When to Call a Professional
TS2349 is a TypeScript type error that you fix in your source code. No external tools or services are needed. The fix is understanding what type the expression actually has, and either changing the type or changing how you use it.
Frequently Asked Questions
Why does TypeScript catch this error but JavaScript does not?
JavaScript allows calling any value with () at runtime — it simply throws a 'not a function' TypeError when it actually executes. TypeScript catches this at compile time by analyzing the types statically before the code runs. This is one of TypeScript's core benefits: finding type errors at compile time rather than discovering them as runtime crashes in production.
What does 'has no call signatures' mean in the error message?
A 'call signature' in TypeScript is the type information that describes how a function can be called: its parameters and return type. Function types have call signatures; non-function types do not.
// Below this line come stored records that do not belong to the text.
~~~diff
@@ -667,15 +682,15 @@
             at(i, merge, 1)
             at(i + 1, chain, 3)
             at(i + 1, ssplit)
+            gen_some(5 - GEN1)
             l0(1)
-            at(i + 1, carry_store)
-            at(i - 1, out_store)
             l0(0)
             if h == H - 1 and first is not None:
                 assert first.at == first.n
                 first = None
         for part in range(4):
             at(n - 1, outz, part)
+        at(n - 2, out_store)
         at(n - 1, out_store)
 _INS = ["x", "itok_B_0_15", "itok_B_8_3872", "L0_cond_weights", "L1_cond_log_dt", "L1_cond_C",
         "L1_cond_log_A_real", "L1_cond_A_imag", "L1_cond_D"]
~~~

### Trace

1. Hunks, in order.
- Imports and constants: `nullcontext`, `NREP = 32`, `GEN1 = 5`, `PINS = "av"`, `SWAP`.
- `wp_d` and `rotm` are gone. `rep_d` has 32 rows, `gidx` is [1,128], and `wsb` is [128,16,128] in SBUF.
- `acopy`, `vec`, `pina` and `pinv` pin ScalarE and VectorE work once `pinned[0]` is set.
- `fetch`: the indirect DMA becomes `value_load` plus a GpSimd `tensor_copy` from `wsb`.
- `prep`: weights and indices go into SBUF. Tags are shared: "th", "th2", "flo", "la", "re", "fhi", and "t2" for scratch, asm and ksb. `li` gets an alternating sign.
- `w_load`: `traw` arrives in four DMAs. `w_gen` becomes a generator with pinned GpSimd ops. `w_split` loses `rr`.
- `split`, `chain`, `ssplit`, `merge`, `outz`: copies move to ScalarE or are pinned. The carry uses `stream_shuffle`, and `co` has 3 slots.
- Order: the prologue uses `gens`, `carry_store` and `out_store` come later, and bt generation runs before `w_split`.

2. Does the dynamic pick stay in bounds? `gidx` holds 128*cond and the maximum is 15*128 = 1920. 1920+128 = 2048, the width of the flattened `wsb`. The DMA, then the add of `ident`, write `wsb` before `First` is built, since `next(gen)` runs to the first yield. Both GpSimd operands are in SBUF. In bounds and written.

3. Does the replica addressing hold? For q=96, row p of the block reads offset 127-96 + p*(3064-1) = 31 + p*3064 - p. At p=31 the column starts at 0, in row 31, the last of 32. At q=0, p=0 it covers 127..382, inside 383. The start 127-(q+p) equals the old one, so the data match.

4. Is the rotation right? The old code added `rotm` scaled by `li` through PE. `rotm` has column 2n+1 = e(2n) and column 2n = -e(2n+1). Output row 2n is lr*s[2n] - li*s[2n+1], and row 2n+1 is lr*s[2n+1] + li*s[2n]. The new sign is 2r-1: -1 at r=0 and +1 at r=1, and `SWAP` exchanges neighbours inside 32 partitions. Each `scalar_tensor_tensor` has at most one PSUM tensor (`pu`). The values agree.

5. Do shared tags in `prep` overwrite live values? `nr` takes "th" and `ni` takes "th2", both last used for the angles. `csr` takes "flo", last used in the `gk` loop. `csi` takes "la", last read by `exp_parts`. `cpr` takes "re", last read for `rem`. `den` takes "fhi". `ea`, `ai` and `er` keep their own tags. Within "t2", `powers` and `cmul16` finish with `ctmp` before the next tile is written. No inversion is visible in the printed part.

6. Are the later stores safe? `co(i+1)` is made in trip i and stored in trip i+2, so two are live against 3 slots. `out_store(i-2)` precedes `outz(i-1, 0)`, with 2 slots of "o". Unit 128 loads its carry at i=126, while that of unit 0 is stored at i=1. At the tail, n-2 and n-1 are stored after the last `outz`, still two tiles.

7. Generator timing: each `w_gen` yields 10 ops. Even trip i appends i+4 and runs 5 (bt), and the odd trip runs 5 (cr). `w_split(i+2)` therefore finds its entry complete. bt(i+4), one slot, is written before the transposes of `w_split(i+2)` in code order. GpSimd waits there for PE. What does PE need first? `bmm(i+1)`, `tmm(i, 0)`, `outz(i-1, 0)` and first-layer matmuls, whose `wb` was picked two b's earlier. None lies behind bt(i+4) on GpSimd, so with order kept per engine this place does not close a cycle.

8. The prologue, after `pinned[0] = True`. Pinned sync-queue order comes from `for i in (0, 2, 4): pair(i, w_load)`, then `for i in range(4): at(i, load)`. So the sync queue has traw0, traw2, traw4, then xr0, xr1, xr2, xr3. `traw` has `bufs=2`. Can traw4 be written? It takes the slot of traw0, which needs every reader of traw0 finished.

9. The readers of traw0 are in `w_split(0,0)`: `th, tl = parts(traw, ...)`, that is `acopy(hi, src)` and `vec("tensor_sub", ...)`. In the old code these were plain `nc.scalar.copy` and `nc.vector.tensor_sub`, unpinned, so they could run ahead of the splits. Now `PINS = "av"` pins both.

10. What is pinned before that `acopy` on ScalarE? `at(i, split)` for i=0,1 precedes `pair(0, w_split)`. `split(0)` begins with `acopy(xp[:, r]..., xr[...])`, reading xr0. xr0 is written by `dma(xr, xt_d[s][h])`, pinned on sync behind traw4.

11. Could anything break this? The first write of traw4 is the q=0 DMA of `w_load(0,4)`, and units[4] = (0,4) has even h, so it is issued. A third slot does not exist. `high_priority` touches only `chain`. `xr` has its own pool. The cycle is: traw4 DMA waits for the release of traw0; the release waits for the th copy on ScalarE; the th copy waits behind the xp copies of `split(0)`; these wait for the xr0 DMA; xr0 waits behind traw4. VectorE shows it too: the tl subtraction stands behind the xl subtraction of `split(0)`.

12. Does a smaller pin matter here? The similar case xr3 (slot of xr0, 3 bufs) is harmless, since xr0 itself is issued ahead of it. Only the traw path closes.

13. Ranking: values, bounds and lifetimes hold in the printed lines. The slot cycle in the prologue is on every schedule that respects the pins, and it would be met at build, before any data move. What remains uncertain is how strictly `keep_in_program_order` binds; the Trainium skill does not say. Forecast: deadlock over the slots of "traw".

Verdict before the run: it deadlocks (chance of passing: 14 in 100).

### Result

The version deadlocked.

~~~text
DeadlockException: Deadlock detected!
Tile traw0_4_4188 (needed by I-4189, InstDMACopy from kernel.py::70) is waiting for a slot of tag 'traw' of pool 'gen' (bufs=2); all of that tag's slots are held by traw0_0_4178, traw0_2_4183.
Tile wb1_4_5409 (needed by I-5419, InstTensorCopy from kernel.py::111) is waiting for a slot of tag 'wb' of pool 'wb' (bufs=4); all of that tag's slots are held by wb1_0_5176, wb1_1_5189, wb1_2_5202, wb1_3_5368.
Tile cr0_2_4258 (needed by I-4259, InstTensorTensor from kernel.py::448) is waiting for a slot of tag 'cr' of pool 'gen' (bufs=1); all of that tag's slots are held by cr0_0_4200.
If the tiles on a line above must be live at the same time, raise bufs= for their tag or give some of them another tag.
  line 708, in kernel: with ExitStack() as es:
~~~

When TypeScript says 'has no call signatures', it means the type of the expression you are trying to call does not describe any function — it is a plain value type that cannot be invoked.
Can interfaces cause TS2349?
Yes — if an interface defines a property as a specific value type (like count: number) and code tries to call it as count(), TypeScript raises TS2349. Also, if two interfaces are merged and one defines a property and the other defines a method with the same name, the merged type can become non-callable for that name. Check for interface merging issues if the error appears on a well-typed library type.